(Stored dataset items)

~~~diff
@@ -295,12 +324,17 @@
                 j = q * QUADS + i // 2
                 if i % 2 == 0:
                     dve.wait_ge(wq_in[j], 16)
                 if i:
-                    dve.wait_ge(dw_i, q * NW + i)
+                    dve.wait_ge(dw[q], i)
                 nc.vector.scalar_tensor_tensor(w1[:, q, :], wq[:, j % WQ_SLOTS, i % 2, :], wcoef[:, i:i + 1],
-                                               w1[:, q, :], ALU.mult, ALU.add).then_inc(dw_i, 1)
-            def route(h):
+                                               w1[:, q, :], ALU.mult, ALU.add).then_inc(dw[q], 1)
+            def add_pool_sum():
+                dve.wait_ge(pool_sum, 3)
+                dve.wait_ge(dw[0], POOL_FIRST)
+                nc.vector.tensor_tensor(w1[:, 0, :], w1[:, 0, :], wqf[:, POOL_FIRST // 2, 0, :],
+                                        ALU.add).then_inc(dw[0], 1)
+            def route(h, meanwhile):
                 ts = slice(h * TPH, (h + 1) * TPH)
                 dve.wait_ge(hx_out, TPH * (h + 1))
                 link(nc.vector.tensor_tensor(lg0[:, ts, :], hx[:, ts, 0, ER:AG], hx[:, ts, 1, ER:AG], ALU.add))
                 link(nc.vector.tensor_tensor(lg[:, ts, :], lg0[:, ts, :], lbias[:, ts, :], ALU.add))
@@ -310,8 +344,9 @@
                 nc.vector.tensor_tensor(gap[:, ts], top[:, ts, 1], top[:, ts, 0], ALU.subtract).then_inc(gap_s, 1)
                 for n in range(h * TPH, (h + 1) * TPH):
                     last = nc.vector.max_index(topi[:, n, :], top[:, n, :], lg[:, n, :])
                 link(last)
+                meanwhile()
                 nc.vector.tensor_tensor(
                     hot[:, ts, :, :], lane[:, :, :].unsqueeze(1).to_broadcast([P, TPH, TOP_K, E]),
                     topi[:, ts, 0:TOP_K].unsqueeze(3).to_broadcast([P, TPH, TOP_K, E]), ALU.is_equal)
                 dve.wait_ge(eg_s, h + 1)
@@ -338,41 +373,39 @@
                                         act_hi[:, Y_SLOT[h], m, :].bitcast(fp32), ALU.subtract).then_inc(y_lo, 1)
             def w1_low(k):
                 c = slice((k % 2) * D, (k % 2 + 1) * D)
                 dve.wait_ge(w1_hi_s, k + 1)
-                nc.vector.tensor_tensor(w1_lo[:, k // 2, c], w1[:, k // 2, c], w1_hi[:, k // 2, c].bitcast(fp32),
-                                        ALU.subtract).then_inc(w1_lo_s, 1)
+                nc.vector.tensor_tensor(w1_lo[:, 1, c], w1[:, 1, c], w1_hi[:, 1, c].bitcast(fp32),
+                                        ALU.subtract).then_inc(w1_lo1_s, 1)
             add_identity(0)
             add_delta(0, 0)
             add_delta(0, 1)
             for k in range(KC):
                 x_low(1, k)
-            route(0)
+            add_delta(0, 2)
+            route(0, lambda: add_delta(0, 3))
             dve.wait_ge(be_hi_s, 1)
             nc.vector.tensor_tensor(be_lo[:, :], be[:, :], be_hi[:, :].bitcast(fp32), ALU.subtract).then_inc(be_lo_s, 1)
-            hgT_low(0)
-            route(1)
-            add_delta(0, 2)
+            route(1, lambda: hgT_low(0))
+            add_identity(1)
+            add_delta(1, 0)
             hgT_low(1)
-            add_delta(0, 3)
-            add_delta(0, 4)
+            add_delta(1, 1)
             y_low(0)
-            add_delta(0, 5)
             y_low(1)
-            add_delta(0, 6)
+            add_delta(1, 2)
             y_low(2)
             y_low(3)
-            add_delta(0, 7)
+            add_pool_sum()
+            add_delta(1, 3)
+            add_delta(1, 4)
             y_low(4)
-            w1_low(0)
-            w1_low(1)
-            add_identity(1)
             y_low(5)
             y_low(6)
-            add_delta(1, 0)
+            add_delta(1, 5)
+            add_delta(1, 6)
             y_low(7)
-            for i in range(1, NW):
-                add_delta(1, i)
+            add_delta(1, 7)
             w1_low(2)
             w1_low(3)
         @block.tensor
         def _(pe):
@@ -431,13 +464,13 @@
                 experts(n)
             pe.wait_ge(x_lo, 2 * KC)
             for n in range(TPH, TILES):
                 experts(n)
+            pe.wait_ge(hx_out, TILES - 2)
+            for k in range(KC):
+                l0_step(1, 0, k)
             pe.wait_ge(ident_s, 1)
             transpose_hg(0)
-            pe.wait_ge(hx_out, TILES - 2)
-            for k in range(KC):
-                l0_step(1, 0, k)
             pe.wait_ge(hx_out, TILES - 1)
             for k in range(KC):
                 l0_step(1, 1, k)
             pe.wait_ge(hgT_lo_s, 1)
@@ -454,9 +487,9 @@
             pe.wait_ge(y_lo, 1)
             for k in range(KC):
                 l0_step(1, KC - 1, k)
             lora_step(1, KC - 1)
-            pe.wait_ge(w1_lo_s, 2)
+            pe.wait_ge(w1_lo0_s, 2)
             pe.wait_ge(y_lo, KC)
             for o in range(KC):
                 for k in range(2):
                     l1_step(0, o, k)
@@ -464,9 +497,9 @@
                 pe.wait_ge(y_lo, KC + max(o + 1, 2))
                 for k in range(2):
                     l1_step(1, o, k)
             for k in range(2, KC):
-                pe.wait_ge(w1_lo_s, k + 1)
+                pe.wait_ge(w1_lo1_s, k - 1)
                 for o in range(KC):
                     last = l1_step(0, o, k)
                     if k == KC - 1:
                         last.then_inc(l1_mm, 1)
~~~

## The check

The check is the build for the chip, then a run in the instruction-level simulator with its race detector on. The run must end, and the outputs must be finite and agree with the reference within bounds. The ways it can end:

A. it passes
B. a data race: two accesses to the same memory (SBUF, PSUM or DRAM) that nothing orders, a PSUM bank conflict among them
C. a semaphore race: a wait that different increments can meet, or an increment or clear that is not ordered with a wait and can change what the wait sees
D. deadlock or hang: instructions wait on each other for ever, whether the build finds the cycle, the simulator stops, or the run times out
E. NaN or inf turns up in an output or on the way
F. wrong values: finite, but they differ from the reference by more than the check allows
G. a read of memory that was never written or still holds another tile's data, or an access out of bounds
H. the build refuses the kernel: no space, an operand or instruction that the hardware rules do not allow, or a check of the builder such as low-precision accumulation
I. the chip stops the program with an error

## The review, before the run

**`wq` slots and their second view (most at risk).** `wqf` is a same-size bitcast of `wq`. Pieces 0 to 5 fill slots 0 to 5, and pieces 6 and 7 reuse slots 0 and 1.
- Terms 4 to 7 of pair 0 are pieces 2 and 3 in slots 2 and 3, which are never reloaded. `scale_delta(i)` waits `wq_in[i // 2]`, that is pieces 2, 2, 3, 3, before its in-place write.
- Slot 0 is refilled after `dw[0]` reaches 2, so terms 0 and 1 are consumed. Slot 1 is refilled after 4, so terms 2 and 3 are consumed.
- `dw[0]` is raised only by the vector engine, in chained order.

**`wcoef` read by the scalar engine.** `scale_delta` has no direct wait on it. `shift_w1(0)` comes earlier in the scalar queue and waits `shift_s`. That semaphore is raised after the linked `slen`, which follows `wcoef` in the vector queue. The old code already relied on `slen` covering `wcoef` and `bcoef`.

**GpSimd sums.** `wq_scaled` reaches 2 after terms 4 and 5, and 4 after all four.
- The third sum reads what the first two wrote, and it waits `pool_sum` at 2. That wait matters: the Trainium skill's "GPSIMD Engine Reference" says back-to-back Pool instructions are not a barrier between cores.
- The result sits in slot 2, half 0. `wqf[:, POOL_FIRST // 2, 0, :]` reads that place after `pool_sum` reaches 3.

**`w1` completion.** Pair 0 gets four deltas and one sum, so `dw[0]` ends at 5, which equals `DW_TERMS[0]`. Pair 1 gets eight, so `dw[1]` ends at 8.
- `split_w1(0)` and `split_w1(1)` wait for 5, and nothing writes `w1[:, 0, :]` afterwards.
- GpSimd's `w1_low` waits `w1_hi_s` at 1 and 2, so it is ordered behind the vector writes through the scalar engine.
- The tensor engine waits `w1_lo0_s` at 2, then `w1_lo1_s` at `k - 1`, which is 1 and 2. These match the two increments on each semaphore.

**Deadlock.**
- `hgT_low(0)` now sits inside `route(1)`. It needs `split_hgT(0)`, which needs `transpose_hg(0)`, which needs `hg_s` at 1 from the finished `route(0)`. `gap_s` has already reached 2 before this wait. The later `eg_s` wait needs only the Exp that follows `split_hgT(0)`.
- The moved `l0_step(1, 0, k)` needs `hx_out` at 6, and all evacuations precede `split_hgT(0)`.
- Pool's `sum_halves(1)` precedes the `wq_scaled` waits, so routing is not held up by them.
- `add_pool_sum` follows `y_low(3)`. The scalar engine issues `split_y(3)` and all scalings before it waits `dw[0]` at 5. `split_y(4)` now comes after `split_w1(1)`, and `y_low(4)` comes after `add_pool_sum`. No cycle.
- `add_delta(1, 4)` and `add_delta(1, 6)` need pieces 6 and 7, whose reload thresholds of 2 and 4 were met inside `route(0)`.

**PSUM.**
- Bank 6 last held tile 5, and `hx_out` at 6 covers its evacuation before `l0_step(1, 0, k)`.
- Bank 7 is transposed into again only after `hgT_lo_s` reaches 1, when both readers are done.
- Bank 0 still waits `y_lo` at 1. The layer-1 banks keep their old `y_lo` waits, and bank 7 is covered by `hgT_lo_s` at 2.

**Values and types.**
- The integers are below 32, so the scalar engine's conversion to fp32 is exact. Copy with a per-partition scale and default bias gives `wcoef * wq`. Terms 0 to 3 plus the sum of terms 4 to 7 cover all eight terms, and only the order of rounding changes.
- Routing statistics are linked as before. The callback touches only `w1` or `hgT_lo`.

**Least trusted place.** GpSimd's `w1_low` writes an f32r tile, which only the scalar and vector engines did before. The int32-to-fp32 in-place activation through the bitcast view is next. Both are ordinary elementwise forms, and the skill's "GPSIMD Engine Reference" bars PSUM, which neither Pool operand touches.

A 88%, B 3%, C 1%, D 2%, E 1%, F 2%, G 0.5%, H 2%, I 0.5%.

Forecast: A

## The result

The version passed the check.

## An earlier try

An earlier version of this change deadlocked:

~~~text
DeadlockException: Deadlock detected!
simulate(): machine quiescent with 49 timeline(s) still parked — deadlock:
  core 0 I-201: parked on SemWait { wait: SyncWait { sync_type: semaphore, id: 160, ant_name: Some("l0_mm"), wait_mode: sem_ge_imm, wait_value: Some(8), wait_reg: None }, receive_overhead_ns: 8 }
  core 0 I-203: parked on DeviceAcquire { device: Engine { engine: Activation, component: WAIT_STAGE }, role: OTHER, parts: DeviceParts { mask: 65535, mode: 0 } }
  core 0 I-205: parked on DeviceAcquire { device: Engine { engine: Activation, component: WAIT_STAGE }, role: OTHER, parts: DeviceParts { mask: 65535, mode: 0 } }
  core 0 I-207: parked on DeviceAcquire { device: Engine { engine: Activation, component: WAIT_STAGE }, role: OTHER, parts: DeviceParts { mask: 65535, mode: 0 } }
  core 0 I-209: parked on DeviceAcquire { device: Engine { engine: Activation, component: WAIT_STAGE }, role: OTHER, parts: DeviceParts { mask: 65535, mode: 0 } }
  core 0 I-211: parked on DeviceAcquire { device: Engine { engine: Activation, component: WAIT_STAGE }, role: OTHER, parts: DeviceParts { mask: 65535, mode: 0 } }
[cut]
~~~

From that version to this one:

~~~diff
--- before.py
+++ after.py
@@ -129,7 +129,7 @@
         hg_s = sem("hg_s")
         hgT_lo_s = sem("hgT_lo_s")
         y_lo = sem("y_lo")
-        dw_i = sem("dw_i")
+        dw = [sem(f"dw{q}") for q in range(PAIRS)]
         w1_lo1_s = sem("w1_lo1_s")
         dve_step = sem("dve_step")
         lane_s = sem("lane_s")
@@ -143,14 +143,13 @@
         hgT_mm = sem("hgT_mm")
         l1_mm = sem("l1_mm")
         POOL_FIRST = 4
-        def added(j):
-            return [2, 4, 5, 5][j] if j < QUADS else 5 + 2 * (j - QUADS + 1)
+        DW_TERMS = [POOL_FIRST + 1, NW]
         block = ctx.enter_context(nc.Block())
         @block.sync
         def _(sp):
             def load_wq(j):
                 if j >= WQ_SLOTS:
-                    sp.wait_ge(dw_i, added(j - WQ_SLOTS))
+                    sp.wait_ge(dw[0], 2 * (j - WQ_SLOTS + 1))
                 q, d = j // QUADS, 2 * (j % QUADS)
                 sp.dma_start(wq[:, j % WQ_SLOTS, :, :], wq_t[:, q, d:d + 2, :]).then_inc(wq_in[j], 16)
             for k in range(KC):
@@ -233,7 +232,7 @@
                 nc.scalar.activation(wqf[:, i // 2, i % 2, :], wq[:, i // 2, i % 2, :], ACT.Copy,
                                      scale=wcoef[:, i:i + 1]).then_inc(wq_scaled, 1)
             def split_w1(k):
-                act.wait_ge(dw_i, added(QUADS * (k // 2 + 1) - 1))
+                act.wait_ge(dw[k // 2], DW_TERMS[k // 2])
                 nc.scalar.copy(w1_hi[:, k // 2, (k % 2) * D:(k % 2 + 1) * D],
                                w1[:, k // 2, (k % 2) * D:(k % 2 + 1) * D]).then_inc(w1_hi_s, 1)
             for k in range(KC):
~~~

Your goal:
Begin with the first line of the records and finish with the line containing "nc.vector.scalar_tensor_tensor(w1[:, q, :], wq[:, j". Reproduce those lines exactly, both ends included, and nothing else.

Expected output:
~~~diff
@@ -295,12 +324,17 @@
                 j = q * QUADS + i // 2
                 if i % 2 == 0:
                     dve.wait_ge(wq_in[j], 16)
                 if i:
-                    dve.wait_ge(dw_i, q * NW + i)
+                    dve.wait_ge(dw[q], i)
                 nc.vector.scalar_tensor_tensor(w1[:, q, :], wq[:, j % WQ_SLOTS, i % 2, :], wcoef[:, i:i + 1],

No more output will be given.